The election of Donald Trump reflects the unraveling of the centre-left across the West, and with it a fragile consensus on climate change. For two decades parties of the centre-left have created narratives about climate change that they do not really believe. They have done this to try and convince their fragile coalition of supporters and to try to bring they’re political opponents on the right into the fold. These attempts have failed.
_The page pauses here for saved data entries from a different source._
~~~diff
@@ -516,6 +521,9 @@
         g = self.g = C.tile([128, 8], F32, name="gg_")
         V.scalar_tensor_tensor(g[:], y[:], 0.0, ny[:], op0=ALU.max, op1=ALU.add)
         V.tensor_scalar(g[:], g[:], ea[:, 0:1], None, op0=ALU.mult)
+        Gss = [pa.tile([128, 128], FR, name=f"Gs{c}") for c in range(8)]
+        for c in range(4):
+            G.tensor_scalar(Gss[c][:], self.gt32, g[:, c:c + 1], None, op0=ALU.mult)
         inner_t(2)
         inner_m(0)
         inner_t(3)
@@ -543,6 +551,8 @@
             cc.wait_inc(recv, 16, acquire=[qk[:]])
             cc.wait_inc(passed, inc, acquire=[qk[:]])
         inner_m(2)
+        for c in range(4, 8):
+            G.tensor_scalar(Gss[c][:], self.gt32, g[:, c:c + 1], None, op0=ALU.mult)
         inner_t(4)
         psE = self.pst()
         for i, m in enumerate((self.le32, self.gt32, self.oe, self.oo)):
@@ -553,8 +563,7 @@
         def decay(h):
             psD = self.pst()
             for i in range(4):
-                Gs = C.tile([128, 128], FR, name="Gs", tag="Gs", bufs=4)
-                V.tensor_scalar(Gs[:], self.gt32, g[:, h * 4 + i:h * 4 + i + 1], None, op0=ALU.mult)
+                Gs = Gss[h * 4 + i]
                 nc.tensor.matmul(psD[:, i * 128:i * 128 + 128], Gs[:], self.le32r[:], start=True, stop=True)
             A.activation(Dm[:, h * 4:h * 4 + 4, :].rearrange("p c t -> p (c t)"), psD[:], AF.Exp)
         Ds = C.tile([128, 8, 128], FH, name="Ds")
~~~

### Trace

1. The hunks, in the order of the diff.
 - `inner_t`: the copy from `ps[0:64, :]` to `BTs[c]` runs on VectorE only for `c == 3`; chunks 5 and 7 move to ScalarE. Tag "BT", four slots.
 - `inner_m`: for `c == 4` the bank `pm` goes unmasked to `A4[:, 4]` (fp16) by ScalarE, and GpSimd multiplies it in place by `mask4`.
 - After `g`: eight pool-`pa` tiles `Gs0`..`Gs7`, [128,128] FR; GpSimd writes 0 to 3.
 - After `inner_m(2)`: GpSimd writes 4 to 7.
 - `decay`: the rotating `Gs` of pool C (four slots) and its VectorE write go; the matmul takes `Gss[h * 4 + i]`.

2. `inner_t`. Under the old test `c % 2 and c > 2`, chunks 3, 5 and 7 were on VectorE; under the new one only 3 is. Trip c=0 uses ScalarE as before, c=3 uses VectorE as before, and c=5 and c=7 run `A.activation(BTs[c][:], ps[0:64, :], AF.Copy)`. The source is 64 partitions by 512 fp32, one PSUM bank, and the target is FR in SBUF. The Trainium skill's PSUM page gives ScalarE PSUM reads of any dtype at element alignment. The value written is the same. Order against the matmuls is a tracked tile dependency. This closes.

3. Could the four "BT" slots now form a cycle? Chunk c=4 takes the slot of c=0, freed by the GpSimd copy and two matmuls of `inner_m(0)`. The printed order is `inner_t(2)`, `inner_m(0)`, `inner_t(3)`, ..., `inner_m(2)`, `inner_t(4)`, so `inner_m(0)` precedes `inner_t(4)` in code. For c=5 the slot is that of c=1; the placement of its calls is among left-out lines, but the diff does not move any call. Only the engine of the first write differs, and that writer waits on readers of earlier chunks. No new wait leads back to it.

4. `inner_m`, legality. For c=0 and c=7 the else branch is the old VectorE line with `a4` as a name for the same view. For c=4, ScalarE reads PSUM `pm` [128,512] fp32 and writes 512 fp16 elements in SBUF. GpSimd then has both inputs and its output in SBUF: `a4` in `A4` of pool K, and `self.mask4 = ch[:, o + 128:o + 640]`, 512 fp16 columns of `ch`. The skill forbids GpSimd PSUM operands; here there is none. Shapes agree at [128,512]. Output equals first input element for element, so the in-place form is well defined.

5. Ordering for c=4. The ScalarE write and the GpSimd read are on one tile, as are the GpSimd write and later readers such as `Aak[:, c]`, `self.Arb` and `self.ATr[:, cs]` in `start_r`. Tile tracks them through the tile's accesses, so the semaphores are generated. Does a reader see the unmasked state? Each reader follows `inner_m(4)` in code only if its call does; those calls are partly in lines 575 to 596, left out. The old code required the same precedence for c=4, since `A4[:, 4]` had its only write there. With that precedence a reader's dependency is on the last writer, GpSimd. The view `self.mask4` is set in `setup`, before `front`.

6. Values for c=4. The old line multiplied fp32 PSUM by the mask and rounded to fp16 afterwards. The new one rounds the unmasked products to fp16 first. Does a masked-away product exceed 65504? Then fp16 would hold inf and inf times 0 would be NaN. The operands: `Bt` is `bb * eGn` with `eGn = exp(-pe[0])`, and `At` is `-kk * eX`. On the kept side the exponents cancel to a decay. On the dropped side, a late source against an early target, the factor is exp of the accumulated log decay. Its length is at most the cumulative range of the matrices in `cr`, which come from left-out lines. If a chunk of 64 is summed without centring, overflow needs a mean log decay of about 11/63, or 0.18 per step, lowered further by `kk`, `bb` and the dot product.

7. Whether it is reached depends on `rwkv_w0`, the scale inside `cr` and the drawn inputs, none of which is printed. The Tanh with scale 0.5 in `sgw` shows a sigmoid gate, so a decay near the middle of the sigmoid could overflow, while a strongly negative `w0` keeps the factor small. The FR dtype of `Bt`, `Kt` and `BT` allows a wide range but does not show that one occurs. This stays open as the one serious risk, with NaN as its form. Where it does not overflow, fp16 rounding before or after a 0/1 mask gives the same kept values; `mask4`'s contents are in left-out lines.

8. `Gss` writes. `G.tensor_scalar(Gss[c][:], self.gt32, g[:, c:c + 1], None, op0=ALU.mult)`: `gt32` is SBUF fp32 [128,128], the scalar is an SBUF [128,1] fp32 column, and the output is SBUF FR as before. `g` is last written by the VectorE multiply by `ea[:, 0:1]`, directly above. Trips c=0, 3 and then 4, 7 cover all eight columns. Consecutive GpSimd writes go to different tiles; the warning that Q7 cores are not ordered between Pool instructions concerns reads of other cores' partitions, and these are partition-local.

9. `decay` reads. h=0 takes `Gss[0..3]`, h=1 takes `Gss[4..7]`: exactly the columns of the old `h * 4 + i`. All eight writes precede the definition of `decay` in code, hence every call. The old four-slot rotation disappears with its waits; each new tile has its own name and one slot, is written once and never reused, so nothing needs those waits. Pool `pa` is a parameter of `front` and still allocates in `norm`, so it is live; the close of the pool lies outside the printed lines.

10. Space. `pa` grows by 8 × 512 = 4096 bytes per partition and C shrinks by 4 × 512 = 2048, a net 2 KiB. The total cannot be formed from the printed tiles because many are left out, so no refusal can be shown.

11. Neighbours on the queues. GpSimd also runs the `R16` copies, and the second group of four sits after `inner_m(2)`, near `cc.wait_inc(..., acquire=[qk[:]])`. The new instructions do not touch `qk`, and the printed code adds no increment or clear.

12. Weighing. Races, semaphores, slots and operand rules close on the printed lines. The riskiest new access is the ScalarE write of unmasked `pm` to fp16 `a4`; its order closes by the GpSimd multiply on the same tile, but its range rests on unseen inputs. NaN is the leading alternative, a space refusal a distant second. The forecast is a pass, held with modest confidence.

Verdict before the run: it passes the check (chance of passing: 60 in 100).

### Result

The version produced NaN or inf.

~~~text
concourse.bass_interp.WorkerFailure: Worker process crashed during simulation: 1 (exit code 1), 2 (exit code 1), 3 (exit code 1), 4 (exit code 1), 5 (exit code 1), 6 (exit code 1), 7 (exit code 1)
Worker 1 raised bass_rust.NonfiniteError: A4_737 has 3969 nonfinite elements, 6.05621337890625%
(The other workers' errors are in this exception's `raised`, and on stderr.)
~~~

The centre-left long ago abandoned ‘typical’ green messaging in the way it talks about climate change. You don’t hear Obama, Clinton or Justin Trudeau talking about polar bears, sinking Pacific Islands or even climate change as a human rights issue. The go-to arguments of the centre-left (and to some extent centre-right politicians like Germany’s Angela Merkel) are these:
– Climate change will create war, terrorism and migration—it’s a national security issue
– The solutions to climate change could create millions of jobs in manufacturing and industry—in areas hit most by industrial decline
– Tackling climate change is an opportunity for economic growth—there is money to be made by entrepreneurs
How did the centre-left end up making these arguments? And why does no one believe them?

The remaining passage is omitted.